___ Given information

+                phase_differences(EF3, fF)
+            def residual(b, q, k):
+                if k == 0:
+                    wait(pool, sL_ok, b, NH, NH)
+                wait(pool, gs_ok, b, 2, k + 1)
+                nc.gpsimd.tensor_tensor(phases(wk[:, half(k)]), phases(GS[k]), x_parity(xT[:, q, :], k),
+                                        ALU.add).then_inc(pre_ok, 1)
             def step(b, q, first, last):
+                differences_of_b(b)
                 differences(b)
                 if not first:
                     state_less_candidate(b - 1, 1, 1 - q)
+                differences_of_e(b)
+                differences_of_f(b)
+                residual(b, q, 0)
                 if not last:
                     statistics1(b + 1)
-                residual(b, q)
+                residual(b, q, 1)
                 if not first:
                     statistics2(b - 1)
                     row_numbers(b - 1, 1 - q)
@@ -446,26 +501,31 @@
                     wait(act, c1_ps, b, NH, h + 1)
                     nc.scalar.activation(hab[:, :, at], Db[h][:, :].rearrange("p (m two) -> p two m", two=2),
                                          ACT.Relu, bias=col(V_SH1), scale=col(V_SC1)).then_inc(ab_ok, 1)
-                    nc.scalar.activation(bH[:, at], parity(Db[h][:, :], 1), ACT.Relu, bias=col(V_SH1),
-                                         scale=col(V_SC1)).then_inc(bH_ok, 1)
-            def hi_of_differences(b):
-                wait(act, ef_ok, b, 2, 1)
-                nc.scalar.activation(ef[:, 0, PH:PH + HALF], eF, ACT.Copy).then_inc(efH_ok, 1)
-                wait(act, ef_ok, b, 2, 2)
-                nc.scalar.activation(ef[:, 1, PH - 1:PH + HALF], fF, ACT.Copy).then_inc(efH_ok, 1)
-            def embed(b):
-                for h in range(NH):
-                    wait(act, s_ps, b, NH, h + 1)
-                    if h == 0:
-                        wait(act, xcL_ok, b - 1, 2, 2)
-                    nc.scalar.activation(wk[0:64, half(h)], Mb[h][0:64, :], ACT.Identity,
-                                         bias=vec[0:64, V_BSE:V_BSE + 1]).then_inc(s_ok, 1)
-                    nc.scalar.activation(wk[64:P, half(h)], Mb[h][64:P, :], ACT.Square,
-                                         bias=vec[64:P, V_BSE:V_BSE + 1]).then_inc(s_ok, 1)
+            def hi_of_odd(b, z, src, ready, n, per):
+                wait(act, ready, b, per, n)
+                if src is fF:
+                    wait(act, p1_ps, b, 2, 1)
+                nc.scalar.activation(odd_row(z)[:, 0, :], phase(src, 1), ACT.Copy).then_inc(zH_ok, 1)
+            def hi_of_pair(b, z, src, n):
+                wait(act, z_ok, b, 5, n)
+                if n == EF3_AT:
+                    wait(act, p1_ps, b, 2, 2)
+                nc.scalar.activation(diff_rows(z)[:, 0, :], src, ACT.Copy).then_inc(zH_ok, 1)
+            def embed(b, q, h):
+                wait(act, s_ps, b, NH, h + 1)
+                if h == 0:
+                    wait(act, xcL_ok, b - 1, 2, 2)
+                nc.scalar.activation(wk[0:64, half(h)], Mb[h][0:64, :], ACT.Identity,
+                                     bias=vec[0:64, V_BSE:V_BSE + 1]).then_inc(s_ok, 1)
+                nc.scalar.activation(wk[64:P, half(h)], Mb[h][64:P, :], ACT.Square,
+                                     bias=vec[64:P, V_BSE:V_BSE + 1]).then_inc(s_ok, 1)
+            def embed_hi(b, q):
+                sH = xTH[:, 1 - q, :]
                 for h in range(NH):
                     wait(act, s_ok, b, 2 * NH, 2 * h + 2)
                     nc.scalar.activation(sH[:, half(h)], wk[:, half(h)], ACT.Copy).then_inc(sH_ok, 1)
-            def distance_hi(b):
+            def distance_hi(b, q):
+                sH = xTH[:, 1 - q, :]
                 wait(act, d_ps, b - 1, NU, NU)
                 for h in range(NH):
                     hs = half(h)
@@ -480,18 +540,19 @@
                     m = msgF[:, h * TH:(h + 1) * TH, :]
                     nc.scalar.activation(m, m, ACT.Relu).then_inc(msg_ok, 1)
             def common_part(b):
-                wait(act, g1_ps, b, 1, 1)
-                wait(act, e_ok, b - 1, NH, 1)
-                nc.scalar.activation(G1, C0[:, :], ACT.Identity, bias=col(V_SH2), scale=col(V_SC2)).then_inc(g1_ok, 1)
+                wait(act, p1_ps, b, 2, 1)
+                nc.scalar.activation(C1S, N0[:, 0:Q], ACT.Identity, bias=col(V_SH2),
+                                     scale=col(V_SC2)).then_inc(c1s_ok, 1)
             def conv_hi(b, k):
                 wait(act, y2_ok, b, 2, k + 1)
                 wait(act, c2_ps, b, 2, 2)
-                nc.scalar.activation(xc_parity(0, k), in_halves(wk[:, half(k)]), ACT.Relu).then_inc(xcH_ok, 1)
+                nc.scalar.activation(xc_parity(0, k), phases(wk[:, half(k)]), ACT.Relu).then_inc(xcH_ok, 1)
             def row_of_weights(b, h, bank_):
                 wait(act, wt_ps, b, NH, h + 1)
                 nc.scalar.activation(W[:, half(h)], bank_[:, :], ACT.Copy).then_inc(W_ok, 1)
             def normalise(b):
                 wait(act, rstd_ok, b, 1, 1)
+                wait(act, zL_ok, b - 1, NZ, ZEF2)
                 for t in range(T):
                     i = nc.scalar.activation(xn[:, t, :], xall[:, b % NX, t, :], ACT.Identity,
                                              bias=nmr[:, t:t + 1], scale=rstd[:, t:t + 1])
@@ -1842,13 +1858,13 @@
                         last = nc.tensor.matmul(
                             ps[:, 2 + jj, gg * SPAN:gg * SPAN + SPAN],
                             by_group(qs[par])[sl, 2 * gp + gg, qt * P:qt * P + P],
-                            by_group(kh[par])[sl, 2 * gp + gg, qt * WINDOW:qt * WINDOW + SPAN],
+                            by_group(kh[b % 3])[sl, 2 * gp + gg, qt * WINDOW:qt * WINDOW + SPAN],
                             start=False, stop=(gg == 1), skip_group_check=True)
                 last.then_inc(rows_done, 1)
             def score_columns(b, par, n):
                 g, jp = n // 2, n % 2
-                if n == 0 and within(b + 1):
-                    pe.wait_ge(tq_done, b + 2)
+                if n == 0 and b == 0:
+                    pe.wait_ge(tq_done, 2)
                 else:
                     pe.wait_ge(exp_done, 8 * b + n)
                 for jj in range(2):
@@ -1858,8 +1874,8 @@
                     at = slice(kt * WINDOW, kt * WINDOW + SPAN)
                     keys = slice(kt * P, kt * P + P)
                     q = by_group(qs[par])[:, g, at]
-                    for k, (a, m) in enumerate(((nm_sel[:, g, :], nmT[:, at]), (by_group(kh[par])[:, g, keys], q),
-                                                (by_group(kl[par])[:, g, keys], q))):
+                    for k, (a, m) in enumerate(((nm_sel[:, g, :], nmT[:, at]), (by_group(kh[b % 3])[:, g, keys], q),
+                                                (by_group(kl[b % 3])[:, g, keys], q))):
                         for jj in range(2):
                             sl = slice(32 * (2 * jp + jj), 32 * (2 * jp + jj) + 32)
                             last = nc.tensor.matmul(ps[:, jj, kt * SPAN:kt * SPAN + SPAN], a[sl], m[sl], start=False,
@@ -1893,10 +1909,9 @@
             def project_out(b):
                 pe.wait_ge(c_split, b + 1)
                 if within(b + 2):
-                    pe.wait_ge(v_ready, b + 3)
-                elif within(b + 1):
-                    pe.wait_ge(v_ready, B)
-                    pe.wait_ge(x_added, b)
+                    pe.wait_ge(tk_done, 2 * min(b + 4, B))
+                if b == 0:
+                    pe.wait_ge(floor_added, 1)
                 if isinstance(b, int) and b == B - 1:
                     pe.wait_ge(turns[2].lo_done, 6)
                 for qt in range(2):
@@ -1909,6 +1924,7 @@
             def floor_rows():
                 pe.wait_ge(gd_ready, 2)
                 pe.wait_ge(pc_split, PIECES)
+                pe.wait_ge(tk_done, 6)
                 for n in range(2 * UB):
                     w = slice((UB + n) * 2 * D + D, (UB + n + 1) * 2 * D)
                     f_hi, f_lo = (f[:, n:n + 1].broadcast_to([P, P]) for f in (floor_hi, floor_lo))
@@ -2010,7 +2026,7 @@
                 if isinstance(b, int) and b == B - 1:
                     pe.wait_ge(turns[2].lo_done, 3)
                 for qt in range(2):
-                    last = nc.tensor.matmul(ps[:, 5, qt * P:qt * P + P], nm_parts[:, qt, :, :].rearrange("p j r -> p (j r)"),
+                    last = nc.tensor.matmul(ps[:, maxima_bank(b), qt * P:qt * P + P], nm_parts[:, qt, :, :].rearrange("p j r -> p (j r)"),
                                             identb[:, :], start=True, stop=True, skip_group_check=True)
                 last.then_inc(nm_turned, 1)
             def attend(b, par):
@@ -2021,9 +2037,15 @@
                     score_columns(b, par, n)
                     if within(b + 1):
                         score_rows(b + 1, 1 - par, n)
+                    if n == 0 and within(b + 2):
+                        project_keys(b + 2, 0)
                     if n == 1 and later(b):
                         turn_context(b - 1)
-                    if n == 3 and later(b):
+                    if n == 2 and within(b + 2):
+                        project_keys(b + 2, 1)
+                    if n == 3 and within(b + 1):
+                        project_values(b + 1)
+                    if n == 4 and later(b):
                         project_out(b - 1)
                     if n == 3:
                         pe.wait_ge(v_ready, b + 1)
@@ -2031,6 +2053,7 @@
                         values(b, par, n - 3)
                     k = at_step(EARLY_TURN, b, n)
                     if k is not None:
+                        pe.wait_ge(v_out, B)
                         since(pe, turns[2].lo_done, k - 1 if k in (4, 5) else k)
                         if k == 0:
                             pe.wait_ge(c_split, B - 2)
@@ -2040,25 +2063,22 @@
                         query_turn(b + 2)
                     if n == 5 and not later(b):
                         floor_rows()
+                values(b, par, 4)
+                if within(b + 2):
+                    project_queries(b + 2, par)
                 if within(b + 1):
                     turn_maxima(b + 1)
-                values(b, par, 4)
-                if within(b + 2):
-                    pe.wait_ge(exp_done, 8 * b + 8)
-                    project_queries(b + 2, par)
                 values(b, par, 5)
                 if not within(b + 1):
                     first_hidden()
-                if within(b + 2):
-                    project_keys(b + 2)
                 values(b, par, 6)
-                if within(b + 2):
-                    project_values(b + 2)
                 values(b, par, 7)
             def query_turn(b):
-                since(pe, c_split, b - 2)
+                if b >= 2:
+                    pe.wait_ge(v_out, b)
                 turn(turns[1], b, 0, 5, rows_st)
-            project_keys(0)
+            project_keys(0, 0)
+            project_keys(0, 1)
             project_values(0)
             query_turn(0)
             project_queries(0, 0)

______

§ **Task directions**
Within the records, filter for lines that contain the word "SPAN" and show each one.

§ **The completed task**
                             ps[:, 2 + jj, gg * SPAN:gg * SPAN + SPAN],
-                            by_group(kh[par])[sl, 2 * gp + gg, qt * WINDOW:qt * WINDOW + SPAN],
+                            by_group(kh[b % 3])[sl, 2 * gp + gg, qt * WINDOW:qt * WINDOW + SPAN],
                     at = slice(kt * WINDOW, kt * WINDOW + SPAN)
                             last = nc.tensor.matmul(ps[:, jj, kt * SPAN:kt * SPAN + SPAN], a[sl], m[sl], start=False,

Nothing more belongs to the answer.